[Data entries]
*** Block opens ***

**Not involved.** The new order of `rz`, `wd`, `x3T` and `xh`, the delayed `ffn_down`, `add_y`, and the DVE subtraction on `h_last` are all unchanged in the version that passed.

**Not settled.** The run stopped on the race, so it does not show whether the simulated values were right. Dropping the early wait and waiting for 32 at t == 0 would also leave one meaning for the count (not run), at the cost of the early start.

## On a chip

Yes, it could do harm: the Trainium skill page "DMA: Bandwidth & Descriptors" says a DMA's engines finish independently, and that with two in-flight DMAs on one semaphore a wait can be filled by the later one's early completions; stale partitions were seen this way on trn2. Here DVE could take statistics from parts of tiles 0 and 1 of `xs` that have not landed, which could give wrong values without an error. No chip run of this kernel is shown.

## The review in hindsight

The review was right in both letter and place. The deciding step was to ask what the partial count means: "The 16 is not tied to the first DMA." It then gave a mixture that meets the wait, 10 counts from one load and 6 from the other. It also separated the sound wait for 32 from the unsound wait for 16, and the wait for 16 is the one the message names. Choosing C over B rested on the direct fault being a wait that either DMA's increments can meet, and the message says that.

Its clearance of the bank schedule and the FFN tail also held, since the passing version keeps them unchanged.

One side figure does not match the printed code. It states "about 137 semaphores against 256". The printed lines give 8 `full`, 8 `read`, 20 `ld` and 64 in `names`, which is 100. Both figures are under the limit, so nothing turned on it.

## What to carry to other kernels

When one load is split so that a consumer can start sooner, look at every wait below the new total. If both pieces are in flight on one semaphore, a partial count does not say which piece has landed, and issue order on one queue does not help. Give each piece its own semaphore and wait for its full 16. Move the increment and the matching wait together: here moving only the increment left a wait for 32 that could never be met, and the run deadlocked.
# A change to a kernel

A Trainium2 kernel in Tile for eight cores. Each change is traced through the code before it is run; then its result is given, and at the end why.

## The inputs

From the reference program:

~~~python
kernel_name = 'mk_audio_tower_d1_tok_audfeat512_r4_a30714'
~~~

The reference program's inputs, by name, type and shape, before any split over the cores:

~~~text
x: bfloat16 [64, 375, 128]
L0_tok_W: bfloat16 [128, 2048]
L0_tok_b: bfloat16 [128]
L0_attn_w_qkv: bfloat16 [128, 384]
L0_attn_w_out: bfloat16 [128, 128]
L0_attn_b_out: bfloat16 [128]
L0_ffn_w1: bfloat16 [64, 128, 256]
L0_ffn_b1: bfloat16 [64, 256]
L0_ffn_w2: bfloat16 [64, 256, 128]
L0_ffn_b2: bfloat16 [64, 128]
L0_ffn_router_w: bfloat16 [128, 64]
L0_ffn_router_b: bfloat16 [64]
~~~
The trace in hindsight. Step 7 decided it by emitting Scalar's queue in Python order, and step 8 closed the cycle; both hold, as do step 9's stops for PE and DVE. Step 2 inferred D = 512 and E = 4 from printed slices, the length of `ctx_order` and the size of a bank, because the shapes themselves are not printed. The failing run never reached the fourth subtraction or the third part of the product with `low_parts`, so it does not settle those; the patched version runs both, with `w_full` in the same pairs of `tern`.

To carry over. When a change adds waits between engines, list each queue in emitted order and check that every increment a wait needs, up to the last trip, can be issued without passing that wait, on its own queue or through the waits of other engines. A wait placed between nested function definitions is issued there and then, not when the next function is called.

*** Block closes ***

- [EXERCISE INSTRUCTIONS] All lines of the records above that carry the word "split" should be listed.

- [OUTPUT OF THE EXERCISE]
When one load is split so that a consumer can start sooner, look at every wait below the new total. If both pieces are in flight on one semaphore, a partial count does not say which piece has landed, and issue order on one queue does not help. Give each piece its own semaphore and wait for its full 16. Move the increment and the matching wait together: here moving only the increment left a wait for 32 that could never be met, and the run deadlocked.
The reference program's inputs, by name, type and shape, before any split over the cores:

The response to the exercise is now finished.